======== SUPPLIED RECORDS

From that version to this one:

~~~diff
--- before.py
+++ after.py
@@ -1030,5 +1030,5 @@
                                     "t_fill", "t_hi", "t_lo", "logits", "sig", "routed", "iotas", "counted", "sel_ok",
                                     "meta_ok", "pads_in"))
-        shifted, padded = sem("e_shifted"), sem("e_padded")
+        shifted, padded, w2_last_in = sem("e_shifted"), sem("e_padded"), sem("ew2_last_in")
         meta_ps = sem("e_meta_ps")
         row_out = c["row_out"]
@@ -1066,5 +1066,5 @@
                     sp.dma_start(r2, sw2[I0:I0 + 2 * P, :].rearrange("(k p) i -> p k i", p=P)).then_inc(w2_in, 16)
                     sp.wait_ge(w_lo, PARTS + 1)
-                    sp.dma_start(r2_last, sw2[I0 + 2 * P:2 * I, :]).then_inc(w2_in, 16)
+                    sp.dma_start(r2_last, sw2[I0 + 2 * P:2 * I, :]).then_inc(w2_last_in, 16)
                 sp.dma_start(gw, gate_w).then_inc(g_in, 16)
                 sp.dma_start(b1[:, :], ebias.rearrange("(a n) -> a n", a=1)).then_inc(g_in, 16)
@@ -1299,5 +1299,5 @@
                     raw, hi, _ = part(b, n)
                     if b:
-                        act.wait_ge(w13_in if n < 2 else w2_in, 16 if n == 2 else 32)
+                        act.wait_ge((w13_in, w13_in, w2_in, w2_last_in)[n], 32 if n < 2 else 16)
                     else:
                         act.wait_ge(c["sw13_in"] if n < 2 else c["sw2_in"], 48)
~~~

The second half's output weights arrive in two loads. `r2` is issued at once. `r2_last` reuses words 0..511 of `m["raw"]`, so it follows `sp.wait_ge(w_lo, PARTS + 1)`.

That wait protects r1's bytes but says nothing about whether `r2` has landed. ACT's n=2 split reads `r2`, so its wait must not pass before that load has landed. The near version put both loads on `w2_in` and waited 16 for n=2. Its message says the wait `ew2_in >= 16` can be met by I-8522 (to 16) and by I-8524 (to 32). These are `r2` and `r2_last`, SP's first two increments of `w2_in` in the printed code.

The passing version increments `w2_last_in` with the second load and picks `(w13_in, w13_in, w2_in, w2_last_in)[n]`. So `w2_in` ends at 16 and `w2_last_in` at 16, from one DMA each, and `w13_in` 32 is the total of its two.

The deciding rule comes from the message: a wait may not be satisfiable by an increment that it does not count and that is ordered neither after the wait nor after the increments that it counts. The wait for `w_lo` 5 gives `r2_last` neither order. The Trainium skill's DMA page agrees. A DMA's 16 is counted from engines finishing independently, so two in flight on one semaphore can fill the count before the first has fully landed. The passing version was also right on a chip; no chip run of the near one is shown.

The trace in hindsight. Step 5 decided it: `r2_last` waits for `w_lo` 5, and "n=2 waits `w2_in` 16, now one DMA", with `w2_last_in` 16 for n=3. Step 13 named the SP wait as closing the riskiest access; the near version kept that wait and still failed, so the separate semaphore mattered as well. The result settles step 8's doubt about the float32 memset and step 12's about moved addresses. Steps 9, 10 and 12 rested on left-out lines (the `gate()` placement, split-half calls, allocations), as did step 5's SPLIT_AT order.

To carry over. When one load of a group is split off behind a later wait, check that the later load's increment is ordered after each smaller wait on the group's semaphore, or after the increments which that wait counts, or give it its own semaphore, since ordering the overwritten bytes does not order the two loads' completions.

================

AIM OF THE EXERCISE → Read through the lines above and collect those that contain the string "rearrange".

EXPECTED OUTPUT →
                     sp.dma_start(r2, sw2[I0:I0 + 2 * P, :].rearrange("(k p) i -> p k i", p=P)).then_inc(w2_in, 16)
                 sp.dma_start(b1[:, :], ebias.rearrange("(a n) -> a n", a=1)).then_inc(g_in, 16)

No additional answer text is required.